With the rise of the New Economy, economic inequalities are increasing spatially. The New Economy, generally characterized by globalization, increasing use of information and communications technology, the growth of knowledge goods, and feminization, has enabled economic geographers to study social and spatial divisions caused by the rising New Economy, including the emerging digital divide.
The new economic geographies consist of primarily service-based sectors of the economy that use innovative technology, such as industries where people rely on computers and the internet. Within these is a switch from manufacturing-based economies to the digital economy. In these sectors, competition makes technological changes robust. These high technology sectors rely heavily on interpersonal relationships and trust, as developing things like software is very different from other kinds of industrial manufacturing--it requires intense levels of cooperation between many different people, as well as the use of tacit knowledge. As a result of cooperation becoming a necessity, there is a clustering in the high-tech new economy of many firms.
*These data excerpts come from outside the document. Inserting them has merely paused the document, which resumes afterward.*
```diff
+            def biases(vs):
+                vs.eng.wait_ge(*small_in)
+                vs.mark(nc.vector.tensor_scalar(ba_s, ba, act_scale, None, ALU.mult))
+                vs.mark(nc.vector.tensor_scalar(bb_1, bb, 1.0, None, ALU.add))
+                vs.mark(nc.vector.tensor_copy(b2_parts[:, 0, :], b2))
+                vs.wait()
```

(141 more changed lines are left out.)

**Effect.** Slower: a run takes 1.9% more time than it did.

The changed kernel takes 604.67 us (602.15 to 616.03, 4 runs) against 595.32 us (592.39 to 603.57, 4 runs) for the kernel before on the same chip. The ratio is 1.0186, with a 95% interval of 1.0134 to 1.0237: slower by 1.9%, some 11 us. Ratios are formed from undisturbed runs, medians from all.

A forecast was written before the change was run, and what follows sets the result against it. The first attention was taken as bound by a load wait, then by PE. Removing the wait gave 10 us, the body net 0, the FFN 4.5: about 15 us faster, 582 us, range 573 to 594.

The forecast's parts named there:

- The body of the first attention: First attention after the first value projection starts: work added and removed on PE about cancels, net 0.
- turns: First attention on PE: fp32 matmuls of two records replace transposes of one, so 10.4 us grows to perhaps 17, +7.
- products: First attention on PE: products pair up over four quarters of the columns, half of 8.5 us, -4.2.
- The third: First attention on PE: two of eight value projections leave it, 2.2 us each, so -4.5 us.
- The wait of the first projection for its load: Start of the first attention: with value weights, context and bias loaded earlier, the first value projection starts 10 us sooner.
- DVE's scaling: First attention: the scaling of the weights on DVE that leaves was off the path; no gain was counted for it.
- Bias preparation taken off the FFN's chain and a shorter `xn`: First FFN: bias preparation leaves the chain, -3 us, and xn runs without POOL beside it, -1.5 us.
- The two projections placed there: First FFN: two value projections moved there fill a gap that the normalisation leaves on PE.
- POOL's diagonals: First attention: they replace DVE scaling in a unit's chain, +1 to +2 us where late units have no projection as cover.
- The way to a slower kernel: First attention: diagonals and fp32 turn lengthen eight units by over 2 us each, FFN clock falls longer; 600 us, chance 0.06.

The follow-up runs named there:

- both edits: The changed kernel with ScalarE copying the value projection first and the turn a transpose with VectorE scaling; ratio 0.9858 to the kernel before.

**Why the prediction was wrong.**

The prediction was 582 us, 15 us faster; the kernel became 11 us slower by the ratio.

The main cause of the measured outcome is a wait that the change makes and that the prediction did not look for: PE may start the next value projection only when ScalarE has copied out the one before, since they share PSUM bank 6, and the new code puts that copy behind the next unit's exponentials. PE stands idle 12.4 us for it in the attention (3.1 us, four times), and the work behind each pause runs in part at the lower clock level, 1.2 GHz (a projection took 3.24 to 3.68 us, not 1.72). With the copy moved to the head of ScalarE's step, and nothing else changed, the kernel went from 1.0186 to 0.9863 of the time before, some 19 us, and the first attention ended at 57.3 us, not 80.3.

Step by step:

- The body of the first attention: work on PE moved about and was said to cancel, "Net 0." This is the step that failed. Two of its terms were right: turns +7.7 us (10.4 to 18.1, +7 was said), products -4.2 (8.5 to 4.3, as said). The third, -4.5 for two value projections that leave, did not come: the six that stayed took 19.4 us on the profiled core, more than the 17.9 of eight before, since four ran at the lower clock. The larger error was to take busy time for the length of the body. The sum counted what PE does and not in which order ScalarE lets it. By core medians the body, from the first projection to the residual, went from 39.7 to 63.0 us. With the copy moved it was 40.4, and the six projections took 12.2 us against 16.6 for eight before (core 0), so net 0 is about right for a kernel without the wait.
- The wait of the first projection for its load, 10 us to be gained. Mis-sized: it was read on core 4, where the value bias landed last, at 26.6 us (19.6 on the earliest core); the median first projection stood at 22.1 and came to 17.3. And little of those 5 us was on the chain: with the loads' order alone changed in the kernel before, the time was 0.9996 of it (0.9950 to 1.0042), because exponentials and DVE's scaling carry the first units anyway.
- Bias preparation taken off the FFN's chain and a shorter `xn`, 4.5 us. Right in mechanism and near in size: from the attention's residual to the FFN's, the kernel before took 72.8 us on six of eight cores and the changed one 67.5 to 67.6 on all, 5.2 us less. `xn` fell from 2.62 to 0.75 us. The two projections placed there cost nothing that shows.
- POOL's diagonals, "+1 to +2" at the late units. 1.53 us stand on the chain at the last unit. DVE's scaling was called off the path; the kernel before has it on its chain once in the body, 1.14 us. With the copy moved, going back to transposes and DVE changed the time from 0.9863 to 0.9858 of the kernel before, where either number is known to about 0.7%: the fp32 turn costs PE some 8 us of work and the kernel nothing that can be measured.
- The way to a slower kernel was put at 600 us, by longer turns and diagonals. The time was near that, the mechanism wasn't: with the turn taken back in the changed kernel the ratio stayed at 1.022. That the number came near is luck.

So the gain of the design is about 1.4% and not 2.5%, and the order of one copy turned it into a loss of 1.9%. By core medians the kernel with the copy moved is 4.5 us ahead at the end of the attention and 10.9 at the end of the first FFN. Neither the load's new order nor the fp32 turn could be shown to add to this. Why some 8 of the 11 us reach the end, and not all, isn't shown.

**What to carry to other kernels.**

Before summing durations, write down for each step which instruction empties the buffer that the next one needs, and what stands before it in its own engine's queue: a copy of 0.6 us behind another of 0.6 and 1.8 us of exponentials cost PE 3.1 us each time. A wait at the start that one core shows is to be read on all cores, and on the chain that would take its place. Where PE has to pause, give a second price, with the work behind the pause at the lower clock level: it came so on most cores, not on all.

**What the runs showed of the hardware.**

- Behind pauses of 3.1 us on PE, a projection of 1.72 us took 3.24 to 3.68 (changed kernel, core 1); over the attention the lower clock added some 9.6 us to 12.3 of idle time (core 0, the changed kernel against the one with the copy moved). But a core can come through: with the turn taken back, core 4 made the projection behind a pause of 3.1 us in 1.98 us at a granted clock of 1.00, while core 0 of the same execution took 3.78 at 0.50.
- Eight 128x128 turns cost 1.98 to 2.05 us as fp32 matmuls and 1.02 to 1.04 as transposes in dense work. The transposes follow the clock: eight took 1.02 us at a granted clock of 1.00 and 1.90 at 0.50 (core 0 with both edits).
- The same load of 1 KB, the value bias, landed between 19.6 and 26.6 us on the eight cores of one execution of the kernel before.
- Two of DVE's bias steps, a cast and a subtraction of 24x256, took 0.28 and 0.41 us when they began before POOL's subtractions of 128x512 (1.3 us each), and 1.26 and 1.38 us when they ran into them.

As characterized through the work of Diane Perrons, in Anglo-American literature, the New Economy consists of two distinct types. New Economic Geography 1 (NEG1) is characterized by sophisticated spatial modelling. It seeks to explain uneven development and the emergence of industrial clusters. It does so through the exploration of linkages between centripetal and centrifugal forces, especially those of economies of scale.
New Economic Geography 2 (NEG2) also seeks to explain the apparently paradoxical emergence of industrial clusters in a contemporary context, however, it emphasizes relational, social, and contextual aspects of economic behaviour, particularly the importance of tacit knowledge. The main difference between these two types is NEG2's emphasis on aspects of economic behaviour that NEG1 considers intangible.
Both New Economic Geographies acknowledge transport costs, the importance of knowledge in a new economy, possible effects of externalities, and endogenous processes that generate increases in productivity. The two also share a focus on the firm as the most important unit and on growth rather than development of regions. As a result, the actual impact of clusters on a region is given far less attention, relative to the focus on clustering of related activities in a region.
However, the focus on the firm as the main entity of significance hinders the discussion of New Economic Geography. It limits the discussion in a national and global context and confines it to a smaller scale context. It also places limits on the nature of the firm's activities and their position within the global value chain. Further work done by Bjorn Asheim (2001) and Gernot Grabher (2002) challenges the idea of the firm through action-research approaches and mapping organizational forms and their linkages. In short, the focus on the firm in new economic geographies is undertheorized in NEG1 and undercontextualized in NEG2, which limits the discussion of its impact on spatial economic development.
Spatial divisions within these arising New Economic geographies are apparent in the form of the digital divide, as a result of regions attracting talented workers instead of developing skills at a local level (see Creative Class for further reading). Despite increasing inter-connectivity through developing information communication technologies, the contemporary world is still defined through its widening social and spatial divisions, most of which are increasingly gendered. Danny Quah explains these spatial divisions through the characteristics of knowledge goods in the New Economy: goods defined by their infinite expansibility, weightlessness, and nonrivalry. Social divisions are expressed through new spatial segregation that illustrates spatial sorting by income, ethnicity, abilities, needs, and lifestyle preferences. Employment segregation is evidence by the overrepresentation of women and ethnic minorities in lower-paid service sector jobs. These divisions in the new economy are much more difficult to overcome as a result of few clear pathways of progression to higher-skilled work.